Input -
....

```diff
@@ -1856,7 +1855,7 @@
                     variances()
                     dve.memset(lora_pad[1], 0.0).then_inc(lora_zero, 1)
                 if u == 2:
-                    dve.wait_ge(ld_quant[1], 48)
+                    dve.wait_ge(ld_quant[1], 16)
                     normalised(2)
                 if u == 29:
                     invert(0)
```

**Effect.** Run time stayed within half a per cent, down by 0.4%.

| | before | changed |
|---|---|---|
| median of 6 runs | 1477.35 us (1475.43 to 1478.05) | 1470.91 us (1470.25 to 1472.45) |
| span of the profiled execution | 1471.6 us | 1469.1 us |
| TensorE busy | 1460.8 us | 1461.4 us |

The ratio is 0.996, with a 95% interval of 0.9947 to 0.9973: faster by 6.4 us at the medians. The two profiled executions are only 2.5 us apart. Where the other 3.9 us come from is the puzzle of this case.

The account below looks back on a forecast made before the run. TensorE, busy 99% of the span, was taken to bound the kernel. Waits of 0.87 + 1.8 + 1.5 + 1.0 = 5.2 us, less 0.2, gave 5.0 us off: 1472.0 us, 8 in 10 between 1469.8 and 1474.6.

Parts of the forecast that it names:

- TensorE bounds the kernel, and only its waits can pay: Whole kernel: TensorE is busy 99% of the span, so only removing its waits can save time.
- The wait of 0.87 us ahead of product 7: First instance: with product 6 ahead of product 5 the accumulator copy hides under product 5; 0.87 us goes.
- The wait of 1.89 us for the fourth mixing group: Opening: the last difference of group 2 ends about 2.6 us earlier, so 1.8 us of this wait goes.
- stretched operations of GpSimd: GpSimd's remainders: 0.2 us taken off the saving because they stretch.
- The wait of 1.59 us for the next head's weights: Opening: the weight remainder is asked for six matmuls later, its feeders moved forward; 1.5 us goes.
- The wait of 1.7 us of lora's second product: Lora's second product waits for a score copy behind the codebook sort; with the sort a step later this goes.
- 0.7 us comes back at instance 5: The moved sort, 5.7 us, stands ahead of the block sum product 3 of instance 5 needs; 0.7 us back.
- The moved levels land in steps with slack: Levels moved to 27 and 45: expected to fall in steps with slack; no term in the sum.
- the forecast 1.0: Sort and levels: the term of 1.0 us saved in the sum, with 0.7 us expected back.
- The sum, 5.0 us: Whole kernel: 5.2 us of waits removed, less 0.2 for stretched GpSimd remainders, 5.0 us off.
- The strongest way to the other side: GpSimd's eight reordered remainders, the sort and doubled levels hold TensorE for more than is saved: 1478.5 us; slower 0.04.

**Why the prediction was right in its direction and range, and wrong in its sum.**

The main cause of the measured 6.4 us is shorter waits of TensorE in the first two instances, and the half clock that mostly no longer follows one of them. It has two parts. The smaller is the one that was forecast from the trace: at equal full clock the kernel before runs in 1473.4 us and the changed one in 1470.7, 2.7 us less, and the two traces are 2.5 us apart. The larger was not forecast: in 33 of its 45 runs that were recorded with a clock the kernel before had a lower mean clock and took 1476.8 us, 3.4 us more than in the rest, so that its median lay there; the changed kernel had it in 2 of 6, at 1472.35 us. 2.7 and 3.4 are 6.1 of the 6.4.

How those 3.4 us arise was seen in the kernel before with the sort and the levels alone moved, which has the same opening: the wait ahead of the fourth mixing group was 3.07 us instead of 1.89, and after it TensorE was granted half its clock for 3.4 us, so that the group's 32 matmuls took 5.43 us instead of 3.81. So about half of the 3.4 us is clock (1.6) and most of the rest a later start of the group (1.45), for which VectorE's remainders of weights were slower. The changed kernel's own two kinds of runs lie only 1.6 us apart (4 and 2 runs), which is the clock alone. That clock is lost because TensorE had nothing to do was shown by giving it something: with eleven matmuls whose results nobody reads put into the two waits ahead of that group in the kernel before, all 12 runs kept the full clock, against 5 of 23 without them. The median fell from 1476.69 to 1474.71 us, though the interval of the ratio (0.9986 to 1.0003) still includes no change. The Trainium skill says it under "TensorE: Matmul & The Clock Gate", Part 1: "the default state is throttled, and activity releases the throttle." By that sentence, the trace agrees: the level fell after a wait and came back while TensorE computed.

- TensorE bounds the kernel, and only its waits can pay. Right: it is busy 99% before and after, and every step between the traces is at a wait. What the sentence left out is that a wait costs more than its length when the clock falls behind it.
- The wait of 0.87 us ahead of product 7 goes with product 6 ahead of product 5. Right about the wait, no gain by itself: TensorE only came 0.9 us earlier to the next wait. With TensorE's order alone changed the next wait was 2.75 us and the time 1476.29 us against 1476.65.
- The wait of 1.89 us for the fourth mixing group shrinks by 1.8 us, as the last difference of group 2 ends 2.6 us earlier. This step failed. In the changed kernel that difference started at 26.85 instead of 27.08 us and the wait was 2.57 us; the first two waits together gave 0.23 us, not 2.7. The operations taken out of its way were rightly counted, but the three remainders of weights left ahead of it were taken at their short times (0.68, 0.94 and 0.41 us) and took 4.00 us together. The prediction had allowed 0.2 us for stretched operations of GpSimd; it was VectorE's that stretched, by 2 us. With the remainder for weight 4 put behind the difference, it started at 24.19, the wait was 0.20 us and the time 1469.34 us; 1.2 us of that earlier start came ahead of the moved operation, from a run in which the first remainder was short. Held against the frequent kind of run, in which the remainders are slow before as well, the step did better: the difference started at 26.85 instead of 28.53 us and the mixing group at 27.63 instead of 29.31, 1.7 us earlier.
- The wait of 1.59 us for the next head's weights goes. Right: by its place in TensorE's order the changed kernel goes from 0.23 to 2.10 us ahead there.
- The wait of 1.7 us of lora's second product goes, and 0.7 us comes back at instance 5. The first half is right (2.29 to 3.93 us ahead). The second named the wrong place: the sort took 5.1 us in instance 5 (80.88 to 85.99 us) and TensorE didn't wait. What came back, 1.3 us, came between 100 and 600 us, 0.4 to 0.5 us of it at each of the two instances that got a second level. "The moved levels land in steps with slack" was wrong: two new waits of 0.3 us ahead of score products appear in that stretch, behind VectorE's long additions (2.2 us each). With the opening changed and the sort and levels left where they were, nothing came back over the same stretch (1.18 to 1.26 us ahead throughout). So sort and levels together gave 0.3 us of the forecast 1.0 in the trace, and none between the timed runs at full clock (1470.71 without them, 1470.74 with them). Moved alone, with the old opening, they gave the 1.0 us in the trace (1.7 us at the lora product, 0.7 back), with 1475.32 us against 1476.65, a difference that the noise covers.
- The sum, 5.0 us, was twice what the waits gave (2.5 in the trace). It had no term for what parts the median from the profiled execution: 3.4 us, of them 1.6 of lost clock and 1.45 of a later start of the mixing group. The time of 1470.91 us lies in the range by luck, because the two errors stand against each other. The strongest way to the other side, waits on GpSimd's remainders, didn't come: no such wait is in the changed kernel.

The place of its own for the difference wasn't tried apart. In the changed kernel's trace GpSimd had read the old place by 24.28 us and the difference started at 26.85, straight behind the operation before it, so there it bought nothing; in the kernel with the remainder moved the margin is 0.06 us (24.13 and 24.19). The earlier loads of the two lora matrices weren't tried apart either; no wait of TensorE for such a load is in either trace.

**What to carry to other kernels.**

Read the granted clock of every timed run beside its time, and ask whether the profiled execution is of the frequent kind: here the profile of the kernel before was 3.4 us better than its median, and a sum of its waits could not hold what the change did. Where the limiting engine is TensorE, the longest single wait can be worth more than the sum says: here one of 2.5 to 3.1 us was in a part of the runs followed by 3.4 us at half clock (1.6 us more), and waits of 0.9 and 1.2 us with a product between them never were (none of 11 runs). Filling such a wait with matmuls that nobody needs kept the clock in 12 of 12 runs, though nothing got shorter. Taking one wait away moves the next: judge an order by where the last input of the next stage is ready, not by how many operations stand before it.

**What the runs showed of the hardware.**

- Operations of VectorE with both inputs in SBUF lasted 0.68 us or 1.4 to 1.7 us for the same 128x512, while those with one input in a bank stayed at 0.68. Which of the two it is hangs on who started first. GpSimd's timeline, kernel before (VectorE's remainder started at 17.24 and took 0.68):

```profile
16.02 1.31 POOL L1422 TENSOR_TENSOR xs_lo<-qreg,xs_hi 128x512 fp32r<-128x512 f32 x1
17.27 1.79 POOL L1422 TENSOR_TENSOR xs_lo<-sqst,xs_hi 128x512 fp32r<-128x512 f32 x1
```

....

Only the lines from the one containing "- Operations of" through the end of the material belong in the answer, each restated word for word.

Exercise response -
- Operations of VectorE with both inputs in SBUF lasted 0.68 us or 1.4 to 1.7 us for the same 128x512, while those with one input in a bank stayed at 0.68. Which of the two it is hangs on who started first. GpSimd's timeline, kernel before (VectorE's remainder started at 17.24 and took 0.68):

```profile
16.02 1.31 POOL L1422 TENSOR_TENSOR xs_lo<-qreg,xs_hi 128x512 fp32r<-128x512 f32 x1
17.27 1.79 POOL L1422 TENSOR_TENSOR xs_lo<-sqst,xs_hi 128x512 fp32r<-128x512 f32 x1
```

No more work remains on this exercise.